I am certain I'm in the wrong here but I'm struggling to understand Arrow's USP....

tomnipotent · on Oct 27, 2021

Arrow eliminates ser/der, and if all actors in the workflow use the format you could see drastic performance improvements for a wide variety of workloads. I've seen ser/der for multi-GB+ processes take up half of the total clock time of the task.

Adoption is slow, but it'll get there.

FridgeSeal · on Oct 27, 2021

Arrow is a language-independent memory layout. It’s designed so that you could stream memory from (for example) a Rust data source to a spark/DataFusion/Python/whatever else/etc with faster throughout and support for zero-copy reads, and no serialisation/deserialisation overhead. Having the same memory model ensures better type and layout consistency as well, and means that query engines can get on with optimising and running queries rather than also having to worry about IO optimisations as well.

I’m using DataFusion (via Rust) and it’s pretty fantastic. Would love to swap out some Spark stuff for DataFusion/Ballista stuff at some point as well.

RobinL · on Oct 27, 2021

As a data data scientist, I also found this pretty confusing so I spent some time trying to understanding it better. I wrote it up as a blog post: Demystifying Apache Arrow https://www.robinlinacre.com/demystifying_arrow/

arjenpdevries · on Oct 27, 2021

Arrow is meant to share data as-is instead of requiring a copy, and, often, serialization/deserialization.

(This requires both ends to be able to handle the Arrow representation.)

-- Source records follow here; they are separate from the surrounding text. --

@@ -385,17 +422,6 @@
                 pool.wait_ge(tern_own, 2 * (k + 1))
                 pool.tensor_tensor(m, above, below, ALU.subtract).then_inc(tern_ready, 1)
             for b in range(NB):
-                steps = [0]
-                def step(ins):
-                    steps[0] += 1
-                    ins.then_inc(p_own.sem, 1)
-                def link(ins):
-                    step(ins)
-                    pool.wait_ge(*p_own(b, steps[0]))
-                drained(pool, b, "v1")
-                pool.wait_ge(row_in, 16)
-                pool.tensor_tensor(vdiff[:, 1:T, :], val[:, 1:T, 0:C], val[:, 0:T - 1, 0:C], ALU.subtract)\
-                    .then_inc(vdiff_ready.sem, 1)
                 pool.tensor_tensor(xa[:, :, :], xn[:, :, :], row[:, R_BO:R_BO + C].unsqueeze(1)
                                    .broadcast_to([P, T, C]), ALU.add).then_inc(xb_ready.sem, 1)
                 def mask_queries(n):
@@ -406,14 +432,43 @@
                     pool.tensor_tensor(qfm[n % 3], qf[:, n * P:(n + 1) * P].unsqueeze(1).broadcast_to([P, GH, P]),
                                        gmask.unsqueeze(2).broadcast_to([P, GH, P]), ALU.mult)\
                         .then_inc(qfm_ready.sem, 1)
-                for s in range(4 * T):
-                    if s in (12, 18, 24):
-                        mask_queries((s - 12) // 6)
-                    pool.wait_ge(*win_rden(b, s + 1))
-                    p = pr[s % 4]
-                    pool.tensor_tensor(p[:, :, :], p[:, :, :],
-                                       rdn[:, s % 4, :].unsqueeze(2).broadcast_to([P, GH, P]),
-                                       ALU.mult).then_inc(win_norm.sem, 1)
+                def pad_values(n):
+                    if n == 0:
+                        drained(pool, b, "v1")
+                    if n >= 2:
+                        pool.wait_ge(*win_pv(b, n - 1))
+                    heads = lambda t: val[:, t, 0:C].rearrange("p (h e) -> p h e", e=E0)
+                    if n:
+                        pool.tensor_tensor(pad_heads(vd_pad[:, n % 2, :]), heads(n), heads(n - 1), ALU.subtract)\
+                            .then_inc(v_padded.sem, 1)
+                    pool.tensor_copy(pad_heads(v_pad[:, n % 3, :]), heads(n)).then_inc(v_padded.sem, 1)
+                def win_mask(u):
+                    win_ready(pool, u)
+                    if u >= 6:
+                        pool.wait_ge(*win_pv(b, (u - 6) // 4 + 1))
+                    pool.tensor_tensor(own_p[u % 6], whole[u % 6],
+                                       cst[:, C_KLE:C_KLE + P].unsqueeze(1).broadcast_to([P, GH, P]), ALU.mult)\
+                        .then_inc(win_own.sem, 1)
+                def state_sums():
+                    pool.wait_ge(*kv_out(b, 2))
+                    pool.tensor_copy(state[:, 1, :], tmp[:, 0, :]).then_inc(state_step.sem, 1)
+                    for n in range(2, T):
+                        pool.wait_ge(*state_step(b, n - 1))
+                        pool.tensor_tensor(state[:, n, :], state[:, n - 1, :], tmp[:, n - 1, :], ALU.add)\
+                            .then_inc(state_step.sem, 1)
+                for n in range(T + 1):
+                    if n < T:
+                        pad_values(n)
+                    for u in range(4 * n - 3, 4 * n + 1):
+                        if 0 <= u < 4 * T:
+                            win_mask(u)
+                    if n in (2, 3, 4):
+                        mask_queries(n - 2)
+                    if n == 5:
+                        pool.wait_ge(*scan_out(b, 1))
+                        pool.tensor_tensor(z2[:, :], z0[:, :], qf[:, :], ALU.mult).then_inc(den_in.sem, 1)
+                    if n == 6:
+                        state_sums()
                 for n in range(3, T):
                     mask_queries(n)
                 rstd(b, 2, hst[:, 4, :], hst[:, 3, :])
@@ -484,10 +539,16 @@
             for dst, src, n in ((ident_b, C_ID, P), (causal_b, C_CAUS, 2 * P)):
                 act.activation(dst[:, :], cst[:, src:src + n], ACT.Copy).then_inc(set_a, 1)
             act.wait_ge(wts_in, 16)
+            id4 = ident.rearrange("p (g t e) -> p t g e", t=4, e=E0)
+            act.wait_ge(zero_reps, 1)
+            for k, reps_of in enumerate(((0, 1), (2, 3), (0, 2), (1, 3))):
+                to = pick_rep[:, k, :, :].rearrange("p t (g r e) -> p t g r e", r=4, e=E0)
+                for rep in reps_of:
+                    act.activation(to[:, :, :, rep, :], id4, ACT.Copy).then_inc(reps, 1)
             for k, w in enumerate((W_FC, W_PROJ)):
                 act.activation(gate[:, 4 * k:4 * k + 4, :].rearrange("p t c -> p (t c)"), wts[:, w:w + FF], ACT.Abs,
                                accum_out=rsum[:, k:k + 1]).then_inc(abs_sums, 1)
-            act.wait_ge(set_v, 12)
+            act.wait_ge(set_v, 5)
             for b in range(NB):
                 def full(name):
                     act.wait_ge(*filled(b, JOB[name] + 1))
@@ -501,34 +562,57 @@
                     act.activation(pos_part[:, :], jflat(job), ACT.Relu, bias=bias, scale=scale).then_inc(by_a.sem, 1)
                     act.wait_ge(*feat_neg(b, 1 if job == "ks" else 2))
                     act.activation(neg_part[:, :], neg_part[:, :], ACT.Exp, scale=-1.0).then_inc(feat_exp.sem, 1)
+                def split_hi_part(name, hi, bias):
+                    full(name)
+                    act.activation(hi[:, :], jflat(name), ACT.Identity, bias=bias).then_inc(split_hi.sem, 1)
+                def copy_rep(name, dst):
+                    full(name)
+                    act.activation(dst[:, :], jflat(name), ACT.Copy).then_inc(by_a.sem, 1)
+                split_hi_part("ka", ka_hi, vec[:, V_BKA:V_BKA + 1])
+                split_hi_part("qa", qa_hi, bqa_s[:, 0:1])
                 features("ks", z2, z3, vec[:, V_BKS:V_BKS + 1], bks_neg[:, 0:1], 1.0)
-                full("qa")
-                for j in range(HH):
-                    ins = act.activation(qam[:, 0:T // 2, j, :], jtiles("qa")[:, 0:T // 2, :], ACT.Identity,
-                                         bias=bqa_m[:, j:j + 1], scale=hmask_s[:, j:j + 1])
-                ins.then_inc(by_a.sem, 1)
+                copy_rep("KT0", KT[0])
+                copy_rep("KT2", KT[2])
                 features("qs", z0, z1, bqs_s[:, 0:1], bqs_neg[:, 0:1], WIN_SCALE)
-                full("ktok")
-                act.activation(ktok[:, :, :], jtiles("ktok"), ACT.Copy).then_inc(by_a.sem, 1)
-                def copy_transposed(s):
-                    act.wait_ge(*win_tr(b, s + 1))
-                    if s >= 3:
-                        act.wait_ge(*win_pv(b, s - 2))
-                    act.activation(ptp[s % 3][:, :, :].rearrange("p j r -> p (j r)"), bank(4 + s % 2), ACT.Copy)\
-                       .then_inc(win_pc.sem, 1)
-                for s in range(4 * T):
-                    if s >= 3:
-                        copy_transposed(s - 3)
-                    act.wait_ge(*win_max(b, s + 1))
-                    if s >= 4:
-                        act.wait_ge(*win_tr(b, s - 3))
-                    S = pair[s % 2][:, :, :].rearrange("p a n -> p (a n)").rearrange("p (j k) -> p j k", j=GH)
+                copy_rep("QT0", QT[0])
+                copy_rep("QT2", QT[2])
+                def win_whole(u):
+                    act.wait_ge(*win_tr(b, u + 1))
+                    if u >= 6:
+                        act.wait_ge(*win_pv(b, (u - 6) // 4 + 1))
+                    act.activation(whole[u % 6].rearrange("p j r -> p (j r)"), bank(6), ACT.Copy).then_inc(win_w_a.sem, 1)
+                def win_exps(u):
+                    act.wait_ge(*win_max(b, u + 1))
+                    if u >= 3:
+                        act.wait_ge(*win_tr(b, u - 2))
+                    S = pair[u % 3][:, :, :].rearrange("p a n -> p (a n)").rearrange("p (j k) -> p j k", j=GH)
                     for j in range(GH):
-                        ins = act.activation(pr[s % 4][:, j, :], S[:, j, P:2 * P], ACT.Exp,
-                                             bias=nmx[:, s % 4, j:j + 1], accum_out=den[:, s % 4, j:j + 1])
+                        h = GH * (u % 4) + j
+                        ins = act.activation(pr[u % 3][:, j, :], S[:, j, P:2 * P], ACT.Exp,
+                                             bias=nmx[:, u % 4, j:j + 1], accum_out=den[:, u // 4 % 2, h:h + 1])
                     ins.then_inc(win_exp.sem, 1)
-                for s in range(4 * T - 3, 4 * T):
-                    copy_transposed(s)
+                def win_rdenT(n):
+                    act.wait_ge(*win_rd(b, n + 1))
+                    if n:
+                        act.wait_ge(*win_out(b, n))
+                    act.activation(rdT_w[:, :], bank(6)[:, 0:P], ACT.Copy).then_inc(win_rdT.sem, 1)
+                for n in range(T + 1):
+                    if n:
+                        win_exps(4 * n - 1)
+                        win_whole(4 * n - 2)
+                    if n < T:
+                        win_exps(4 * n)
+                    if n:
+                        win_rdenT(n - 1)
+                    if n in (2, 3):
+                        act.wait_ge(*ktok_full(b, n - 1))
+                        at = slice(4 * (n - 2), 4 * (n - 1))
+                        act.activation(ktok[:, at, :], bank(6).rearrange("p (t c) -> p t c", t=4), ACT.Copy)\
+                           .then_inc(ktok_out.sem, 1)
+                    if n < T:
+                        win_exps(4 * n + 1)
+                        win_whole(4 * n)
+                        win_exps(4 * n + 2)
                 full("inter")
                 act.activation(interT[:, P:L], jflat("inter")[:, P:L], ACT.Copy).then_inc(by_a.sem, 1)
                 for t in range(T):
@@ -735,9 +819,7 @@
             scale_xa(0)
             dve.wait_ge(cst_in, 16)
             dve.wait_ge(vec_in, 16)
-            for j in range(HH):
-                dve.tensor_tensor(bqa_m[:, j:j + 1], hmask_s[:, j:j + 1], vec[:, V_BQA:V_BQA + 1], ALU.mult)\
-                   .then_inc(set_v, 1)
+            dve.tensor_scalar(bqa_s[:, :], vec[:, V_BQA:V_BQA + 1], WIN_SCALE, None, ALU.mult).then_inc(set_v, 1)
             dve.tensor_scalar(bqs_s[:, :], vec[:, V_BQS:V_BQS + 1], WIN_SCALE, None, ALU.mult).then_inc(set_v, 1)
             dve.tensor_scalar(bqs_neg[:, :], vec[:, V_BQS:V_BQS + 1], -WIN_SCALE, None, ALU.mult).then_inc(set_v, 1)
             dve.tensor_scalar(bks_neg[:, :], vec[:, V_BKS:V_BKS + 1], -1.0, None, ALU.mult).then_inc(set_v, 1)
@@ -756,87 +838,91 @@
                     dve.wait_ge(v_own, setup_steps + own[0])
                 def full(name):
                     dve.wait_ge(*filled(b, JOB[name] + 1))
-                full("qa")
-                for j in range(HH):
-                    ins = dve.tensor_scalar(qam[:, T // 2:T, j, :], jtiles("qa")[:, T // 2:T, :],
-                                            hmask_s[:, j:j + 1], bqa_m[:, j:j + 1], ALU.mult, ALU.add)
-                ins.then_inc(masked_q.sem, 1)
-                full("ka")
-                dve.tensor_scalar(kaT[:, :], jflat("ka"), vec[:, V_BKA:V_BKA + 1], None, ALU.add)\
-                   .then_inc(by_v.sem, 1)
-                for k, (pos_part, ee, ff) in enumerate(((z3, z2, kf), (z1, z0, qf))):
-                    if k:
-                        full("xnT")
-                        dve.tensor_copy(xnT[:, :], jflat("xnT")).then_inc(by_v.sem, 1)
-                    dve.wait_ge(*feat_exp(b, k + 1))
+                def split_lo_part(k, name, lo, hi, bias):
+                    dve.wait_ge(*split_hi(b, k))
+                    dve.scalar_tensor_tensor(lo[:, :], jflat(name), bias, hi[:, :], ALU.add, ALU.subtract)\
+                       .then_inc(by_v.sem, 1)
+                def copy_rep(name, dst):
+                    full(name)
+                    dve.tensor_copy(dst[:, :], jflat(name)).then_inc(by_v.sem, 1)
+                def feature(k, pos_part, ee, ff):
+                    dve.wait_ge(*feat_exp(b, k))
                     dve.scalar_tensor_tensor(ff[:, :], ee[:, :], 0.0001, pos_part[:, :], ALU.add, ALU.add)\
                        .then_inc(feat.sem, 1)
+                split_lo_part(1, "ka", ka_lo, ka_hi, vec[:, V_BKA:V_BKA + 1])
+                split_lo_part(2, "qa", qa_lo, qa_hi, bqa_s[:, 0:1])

Eg, it has the potential to speed up query processing in PySpark by a lot, because of its Java/Python interoperability.

twobitshifter · on Oct 27, 2021

My use case is that since Arrow keeps all data types and dumps the in memory table to disk, this allows me to backup my work and later reload the data and keep going. Loading and writing the data to disk is very fast It’s much better than using hdf5 for me in that regard.

beagle3 · on Oct 27, 2021

And in most cases, if you memory map (mmap on Linux/BSD, MapViewOfFile on windows) it’s way faster than reading the file - because you only ever read what’s needed on one hand, and it stays in cache between invocations.